[Records from a data source]
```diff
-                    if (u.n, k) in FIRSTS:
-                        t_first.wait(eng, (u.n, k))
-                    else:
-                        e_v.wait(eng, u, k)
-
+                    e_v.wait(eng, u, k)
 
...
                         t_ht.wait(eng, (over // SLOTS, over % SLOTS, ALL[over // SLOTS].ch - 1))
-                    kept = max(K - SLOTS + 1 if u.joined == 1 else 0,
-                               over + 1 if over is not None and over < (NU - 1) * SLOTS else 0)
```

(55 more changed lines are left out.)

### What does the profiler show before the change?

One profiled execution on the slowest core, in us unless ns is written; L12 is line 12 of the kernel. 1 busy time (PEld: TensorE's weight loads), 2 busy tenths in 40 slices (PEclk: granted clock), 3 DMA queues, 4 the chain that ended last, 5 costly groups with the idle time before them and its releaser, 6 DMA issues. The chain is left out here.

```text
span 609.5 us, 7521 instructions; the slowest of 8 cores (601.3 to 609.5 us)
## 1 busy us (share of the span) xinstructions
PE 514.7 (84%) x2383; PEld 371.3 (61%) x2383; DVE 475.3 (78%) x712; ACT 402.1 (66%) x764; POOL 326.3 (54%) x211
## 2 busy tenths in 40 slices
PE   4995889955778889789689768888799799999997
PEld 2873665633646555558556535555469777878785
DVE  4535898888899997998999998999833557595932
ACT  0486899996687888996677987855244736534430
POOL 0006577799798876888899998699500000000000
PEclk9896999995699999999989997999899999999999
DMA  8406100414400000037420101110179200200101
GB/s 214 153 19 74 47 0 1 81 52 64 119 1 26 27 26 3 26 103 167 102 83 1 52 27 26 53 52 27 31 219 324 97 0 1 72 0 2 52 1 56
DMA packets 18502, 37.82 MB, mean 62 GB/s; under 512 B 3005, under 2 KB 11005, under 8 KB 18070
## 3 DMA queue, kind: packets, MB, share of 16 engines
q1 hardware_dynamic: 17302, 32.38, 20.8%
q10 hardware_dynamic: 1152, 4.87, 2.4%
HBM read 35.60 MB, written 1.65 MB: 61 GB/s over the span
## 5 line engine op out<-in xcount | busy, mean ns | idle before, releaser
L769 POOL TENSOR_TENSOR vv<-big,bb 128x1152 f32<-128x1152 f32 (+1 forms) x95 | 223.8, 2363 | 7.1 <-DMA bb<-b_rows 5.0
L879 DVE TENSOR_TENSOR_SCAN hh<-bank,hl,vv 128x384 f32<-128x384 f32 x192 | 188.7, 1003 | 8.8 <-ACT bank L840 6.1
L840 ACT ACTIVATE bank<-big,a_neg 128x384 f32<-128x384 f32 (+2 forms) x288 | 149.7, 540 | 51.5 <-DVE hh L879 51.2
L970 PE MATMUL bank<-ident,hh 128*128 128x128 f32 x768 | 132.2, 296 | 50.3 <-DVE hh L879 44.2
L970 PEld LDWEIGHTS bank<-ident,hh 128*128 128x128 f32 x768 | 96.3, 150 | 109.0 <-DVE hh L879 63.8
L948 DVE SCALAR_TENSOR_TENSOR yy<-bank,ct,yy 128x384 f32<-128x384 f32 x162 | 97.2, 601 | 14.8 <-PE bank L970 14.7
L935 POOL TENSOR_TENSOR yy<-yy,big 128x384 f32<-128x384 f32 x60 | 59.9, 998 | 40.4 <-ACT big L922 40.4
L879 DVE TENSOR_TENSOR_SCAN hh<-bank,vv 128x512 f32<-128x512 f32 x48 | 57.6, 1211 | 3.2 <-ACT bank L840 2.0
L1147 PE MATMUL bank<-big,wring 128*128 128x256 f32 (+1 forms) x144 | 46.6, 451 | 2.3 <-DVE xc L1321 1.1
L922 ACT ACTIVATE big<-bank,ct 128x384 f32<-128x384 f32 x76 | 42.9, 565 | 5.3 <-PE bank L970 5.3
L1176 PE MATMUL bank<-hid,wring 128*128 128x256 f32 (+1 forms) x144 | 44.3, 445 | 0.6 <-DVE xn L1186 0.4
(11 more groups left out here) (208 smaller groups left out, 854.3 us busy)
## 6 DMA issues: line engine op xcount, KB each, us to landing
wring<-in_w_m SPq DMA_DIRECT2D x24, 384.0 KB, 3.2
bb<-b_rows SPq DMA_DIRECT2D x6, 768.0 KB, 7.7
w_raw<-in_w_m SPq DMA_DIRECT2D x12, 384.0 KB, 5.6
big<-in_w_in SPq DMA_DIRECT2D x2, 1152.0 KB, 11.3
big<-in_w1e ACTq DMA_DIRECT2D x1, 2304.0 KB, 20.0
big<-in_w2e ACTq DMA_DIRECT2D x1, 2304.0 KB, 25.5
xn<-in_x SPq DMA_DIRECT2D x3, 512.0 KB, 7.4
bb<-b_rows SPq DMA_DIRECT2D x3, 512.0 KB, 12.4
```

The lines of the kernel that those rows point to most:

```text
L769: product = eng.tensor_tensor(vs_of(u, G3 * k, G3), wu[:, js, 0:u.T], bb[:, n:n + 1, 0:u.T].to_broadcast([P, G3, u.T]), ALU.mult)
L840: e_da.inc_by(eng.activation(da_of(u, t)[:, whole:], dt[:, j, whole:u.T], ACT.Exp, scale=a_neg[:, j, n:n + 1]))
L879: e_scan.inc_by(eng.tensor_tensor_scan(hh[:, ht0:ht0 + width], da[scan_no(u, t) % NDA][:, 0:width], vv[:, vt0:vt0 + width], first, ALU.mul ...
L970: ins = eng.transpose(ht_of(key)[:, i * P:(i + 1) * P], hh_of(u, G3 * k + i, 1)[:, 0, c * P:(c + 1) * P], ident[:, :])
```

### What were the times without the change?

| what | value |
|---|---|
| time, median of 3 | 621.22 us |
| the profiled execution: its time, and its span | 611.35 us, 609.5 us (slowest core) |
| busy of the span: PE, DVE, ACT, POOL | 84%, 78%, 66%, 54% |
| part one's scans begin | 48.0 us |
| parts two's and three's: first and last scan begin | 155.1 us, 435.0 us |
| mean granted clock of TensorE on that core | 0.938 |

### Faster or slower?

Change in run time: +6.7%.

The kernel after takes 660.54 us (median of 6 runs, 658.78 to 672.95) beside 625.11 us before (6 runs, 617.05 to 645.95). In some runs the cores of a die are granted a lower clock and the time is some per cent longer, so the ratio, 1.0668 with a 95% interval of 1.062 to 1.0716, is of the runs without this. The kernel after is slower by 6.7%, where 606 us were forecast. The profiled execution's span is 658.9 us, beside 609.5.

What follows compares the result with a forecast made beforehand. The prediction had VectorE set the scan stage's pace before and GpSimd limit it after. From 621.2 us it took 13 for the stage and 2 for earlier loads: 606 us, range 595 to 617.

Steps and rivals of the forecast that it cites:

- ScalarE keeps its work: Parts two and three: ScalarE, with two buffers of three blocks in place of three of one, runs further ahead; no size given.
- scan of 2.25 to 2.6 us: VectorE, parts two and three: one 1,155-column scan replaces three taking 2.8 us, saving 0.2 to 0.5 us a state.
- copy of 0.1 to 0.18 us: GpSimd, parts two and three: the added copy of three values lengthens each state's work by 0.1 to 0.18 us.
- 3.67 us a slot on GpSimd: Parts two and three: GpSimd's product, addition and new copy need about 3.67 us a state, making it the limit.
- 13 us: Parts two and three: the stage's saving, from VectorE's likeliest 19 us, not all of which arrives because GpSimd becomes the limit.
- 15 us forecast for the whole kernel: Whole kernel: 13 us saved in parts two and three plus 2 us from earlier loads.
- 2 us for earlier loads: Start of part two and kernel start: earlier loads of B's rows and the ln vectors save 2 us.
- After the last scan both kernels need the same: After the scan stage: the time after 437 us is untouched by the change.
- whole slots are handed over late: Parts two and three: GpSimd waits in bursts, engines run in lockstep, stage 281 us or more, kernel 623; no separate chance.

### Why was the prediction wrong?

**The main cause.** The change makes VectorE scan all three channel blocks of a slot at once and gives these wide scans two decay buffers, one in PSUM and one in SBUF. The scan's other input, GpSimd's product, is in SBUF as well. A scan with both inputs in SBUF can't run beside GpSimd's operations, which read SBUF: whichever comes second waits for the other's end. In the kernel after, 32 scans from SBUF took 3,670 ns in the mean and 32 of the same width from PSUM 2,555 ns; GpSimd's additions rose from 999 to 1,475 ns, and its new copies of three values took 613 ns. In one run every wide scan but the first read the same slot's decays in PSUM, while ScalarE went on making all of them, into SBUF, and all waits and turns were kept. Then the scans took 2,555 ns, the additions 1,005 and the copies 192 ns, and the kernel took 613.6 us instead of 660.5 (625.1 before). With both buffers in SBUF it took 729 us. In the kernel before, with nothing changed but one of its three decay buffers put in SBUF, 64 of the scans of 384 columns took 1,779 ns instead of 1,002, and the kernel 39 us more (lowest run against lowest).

ASSIGNMENT: Read through the entries above and copy each line that has the string "ACTIVATE" in it.

RESULT:
L840 ACT ACTIVATE bank<-big,a_neg 128x384 f32<-128x384 f32 (+2 forms) x288 | 149.7, 540 | 51.5 <-DVE hh L879 51.2
L922 ACT ACTIVATE big<-bank,ct 128x384 f32<-128x384 f32 x76 | 42.9, 565 | 5.3 <-PE bank L970 5.3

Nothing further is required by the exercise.